Romo1 Le plasmide double nickase (h) se compose d'une paire de plasmides appariés, conçus pour une édition hautement spécifique du locus ROMO1 dans les lignées cellulaires human. Chaque plasmide exprime une nickase Cas9 D10A et un sgRNA distinct ciblant des brins d'ADN opposés au sein de ROMO1. Lorsqu'elles sont dirigées vers des sites adjacents sur des brins d'ADN opposés, les deux nickases génèrent des cassures simple brin décalées qui, ensemble, produisent une cassure double brin décalée, nécessitant une activité coordonnée sur la cible de la part des deux guides. La cassure d'ADN qui en résulte est résolue par les voies de réparation cellulaires endogènes, le plus souvent par jonction non homologue (NHEJ), ce qui conduit à des insertions ou des délétions qui perturbent la fonction de ROMO1. En nécessitant l'engagement de deux ARNsg au locus cible, l'approche par double nick améliore la spécificité de l'édition et offre une stratégie CRISPR complémentaire pour les applications où un contrôle supplémentaire de la précision du ciblage est souhaité.
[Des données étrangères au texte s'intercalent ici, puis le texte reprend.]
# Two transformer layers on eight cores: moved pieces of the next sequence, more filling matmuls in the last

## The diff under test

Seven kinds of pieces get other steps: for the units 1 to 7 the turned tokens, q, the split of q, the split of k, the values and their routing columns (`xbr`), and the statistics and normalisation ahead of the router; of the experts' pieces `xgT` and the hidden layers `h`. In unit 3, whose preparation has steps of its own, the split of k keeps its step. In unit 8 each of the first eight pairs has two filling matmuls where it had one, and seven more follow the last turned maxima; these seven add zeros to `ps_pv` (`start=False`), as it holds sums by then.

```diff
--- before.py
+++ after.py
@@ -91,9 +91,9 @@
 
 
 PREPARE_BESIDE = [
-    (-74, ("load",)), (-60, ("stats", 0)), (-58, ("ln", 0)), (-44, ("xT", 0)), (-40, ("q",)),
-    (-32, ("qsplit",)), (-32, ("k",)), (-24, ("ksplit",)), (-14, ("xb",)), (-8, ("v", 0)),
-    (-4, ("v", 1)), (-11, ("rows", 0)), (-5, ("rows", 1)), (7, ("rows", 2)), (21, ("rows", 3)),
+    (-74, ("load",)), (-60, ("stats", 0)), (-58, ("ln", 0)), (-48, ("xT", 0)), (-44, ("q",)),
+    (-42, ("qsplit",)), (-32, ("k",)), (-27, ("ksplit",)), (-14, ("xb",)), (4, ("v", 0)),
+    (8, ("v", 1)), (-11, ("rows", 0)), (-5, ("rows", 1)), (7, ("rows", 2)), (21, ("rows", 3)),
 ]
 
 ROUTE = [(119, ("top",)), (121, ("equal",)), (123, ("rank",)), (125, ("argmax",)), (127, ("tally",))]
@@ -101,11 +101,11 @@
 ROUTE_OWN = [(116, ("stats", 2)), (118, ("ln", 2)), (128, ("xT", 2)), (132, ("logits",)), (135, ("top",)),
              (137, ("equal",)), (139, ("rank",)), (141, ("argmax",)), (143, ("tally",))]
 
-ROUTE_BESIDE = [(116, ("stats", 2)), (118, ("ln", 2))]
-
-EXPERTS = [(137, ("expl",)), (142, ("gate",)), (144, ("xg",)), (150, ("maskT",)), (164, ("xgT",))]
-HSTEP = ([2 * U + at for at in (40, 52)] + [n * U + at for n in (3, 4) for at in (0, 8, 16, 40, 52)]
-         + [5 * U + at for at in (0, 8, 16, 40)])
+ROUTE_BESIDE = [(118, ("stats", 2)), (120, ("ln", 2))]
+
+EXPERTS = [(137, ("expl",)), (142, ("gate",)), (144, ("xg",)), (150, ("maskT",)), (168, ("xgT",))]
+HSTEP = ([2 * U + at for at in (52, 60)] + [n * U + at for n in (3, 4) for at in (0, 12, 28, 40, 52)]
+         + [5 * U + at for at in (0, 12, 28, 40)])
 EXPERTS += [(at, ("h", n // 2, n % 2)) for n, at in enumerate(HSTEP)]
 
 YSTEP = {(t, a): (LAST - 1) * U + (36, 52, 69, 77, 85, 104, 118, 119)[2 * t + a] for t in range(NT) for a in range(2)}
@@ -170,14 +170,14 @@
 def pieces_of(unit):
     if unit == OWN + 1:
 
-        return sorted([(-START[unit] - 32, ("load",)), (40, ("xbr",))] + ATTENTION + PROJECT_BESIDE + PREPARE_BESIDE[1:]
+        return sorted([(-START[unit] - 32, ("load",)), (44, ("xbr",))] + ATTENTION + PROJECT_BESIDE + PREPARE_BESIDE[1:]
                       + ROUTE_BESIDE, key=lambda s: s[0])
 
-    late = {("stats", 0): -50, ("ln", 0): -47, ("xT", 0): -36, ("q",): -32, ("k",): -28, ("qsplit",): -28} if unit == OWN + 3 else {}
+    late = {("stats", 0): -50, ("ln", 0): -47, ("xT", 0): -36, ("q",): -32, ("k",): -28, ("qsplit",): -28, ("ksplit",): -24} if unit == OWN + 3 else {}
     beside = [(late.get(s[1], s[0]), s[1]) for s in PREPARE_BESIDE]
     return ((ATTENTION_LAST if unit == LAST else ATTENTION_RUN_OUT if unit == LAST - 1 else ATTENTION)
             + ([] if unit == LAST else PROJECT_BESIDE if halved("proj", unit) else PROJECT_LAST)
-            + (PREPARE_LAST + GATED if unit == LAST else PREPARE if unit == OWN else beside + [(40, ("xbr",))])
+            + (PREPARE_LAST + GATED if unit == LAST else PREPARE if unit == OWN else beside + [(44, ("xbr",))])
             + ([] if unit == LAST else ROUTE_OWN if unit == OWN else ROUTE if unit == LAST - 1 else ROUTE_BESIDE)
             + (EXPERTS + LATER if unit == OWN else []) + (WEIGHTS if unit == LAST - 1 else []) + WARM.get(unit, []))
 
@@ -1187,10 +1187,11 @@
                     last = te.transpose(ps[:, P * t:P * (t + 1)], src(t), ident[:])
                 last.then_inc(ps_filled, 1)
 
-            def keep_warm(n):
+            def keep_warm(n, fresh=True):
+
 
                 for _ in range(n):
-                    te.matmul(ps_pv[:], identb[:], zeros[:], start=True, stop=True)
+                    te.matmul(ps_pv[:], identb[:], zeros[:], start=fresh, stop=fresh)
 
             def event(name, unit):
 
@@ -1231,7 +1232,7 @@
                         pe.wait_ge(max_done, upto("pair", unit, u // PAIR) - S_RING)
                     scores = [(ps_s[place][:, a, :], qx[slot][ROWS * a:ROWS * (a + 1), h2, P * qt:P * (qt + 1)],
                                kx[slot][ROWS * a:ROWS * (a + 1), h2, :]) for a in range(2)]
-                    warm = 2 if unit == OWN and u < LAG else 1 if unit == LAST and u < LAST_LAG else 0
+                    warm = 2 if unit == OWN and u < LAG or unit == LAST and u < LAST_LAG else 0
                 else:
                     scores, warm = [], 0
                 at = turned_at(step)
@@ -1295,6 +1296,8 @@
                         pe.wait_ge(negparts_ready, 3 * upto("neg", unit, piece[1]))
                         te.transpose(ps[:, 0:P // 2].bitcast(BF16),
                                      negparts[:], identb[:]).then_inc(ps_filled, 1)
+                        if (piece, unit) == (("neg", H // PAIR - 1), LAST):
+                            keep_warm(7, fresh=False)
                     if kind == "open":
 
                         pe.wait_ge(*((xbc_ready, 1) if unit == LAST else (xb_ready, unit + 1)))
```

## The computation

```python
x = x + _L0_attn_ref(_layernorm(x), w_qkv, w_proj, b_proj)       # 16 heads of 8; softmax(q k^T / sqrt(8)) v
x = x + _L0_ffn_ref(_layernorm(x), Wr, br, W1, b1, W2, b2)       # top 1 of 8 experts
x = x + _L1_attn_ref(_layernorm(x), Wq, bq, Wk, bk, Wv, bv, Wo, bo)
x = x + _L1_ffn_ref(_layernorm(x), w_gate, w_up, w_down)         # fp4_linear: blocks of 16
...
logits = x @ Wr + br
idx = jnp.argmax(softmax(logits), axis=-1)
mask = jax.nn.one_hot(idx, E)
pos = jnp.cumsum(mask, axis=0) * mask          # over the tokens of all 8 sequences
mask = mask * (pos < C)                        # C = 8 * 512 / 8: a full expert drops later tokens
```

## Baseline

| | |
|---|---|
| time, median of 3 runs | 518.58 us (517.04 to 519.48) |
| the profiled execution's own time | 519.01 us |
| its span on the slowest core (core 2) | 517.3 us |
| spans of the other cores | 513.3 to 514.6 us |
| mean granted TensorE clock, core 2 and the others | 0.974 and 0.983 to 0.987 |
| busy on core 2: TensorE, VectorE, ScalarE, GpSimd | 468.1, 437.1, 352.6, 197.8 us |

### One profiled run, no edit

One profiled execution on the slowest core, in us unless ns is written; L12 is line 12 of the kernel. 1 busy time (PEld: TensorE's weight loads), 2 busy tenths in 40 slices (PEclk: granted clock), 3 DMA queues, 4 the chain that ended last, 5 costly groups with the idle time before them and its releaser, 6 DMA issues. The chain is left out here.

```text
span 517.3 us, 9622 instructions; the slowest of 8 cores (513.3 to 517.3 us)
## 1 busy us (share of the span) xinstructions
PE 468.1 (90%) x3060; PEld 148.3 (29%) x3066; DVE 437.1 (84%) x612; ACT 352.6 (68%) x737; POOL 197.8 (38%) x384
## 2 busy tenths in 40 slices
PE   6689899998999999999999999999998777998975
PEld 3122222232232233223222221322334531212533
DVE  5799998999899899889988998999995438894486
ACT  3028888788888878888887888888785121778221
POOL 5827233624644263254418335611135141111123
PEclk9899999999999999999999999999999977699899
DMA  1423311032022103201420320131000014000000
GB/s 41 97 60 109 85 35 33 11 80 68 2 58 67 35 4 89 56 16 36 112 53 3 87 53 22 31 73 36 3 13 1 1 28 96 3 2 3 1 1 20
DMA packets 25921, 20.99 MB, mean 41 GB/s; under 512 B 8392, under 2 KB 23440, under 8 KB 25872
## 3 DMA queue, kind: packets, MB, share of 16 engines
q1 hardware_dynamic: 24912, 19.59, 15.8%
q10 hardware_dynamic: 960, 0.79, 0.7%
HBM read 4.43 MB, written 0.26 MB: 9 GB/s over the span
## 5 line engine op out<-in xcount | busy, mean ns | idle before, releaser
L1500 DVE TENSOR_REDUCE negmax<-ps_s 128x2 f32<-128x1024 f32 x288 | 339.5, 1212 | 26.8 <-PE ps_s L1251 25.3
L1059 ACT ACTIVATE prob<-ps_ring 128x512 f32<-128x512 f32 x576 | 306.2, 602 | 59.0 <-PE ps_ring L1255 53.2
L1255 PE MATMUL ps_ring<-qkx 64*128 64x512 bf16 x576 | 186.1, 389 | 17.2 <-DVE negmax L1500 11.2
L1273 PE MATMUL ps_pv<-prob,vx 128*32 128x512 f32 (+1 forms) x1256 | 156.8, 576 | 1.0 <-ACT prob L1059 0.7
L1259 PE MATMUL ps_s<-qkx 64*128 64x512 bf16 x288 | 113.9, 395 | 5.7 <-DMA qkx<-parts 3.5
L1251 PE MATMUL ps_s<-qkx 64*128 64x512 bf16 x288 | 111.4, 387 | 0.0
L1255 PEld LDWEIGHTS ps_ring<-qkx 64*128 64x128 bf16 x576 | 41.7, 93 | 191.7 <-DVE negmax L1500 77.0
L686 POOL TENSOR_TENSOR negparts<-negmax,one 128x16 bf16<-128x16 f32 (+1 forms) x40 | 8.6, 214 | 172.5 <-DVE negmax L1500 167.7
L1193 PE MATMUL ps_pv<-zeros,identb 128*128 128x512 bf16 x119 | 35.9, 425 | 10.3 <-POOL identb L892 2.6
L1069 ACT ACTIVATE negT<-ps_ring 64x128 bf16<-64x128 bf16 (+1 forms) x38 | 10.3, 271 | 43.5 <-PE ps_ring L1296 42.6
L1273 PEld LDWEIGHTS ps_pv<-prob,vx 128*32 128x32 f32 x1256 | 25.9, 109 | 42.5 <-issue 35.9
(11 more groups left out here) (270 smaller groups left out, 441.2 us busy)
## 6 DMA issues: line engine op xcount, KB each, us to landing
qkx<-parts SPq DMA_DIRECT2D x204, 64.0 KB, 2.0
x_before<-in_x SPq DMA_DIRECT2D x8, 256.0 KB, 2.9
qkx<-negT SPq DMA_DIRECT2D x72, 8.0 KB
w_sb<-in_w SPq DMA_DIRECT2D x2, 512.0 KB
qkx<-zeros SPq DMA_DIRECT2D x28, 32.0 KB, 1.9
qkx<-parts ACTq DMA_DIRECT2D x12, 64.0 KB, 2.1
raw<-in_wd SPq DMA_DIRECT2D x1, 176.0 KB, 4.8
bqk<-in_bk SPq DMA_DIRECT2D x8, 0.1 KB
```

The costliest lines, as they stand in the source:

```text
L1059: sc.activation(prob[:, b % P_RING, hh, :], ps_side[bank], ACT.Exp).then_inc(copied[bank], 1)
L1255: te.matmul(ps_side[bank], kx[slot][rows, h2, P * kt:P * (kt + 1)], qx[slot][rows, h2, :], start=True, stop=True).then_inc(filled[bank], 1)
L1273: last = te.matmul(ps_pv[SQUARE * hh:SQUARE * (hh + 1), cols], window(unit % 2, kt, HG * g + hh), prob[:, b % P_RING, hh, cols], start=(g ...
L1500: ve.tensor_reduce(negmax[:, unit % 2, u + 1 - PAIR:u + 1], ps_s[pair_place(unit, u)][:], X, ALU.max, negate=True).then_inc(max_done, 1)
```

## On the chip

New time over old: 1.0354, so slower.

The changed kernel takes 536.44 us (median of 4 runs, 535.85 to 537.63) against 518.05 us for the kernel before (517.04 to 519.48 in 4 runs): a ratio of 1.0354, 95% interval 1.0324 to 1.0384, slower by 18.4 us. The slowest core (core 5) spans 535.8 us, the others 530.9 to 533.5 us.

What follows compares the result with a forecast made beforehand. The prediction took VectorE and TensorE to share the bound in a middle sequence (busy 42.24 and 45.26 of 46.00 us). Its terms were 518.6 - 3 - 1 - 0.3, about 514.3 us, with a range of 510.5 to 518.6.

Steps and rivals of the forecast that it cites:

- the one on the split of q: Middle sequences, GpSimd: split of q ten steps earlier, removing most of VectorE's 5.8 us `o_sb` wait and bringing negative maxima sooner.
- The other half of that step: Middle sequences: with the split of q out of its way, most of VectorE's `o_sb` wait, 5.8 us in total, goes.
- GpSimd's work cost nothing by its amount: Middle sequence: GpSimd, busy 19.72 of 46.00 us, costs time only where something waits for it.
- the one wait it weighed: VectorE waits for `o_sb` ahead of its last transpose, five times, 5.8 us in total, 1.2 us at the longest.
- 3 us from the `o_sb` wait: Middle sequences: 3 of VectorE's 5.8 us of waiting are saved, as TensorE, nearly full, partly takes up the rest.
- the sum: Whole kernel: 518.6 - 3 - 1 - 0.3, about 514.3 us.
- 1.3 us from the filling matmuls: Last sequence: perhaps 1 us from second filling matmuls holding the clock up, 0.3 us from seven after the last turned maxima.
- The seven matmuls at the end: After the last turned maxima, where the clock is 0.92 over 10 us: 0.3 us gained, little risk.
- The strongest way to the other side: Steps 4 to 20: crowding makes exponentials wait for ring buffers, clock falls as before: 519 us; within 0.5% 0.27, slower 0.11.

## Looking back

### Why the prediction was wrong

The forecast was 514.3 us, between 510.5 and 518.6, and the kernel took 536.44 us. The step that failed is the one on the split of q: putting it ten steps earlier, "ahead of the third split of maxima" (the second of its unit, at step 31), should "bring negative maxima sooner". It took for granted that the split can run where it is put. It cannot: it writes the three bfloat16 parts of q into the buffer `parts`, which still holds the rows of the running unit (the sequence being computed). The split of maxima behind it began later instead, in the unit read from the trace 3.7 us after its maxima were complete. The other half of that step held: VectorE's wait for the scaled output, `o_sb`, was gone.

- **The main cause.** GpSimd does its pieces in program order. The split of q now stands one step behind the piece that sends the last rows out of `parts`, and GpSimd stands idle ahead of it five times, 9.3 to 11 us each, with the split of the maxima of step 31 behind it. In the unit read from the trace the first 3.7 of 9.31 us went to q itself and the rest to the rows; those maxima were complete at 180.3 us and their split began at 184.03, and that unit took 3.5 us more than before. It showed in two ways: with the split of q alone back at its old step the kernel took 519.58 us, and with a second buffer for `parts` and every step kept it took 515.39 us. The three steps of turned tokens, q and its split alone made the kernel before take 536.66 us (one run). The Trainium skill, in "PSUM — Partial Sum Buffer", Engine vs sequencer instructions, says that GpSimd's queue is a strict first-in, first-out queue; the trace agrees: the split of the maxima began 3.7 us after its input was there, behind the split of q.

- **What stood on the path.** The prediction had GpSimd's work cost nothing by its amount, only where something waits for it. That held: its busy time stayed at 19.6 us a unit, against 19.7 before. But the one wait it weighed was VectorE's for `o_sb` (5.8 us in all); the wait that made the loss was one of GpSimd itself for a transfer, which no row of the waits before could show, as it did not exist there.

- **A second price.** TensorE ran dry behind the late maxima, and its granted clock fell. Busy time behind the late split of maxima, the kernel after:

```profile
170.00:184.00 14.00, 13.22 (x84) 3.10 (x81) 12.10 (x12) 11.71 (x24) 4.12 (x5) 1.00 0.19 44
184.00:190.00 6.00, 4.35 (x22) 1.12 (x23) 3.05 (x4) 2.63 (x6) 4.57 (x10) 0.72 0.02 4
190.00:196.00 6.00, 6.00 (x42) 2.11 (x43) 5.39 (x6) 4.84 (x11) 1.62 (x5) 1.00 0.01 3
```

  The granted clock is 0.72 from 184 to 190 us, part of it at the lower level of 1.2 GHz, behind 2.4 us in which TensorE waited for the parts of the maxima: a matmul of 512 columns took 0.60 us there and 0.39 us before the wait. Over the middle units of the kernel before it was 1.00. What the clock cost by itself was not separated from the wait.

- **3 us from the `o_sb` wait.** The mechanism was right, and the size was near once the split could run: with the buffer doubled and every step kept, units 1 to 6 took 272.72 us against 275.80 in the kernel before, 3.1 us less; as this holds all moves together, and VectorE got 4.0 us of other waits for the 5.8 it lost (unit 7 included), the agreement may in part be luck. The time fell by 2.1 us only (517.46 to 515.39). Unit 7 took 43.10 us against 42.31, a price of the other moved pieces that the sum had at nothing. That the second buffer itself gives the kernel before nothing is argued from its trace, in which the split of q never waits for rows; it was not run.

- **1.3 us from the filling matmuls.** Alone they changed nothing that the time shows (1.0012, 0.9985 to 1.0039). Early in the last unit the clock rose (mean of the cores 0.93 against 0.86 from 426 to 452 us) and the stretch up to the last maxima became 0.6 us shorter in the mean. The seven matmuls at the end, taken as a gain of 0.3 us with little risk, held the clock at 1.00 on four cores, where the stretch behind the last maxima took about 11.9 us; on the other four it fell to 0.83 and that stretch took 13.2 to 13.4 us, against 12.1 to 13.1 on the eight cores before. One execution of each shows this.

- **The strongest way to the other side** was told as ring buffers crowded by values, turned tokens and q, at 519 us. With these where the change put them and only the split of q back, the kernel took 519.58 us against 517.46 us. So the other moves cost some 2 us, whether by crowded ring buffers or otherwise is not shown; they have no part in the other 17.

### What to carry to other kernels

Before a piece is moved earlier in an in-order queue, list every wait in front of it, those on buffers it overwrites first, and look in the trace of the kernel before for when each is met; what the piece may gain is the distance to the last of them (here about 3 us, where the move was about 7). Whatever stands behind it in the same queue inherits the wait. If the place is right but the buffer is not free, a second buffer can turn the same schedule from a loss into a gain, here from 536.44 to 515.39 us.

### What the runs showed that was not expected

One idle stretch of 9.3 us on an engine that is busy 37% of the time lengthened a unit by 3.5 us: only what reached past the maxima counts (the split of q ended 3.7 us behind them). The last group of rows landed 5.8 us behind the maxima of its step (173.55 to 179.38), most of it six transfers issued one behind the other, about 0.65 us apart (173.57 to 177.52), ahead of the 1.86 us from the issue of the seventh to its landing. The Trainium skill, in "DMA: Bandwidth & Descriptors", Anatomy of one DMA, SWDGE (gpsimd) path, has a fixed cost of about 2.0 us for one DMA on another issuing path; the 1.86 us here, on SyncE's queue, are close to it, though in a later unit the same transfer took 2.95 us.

Afin de faciliter l'identification efficace des cellules éditées, un plasmide code pour la GFP permettant la visualisation par fluorescence des populations transfectées, tandis que le plasmide compagnon porte un gène de résistance à la puromycine pour la sélection antibiotique. Ensemble, ces caractéristiques favorisent l'enrichissement efficace des populations co-transfectées et simplifient la validation des clones présentant une perturbation de ROMO1.
Réservé à la recherche. N'est pas destiné à un usage diagnostique ou thérapeutique.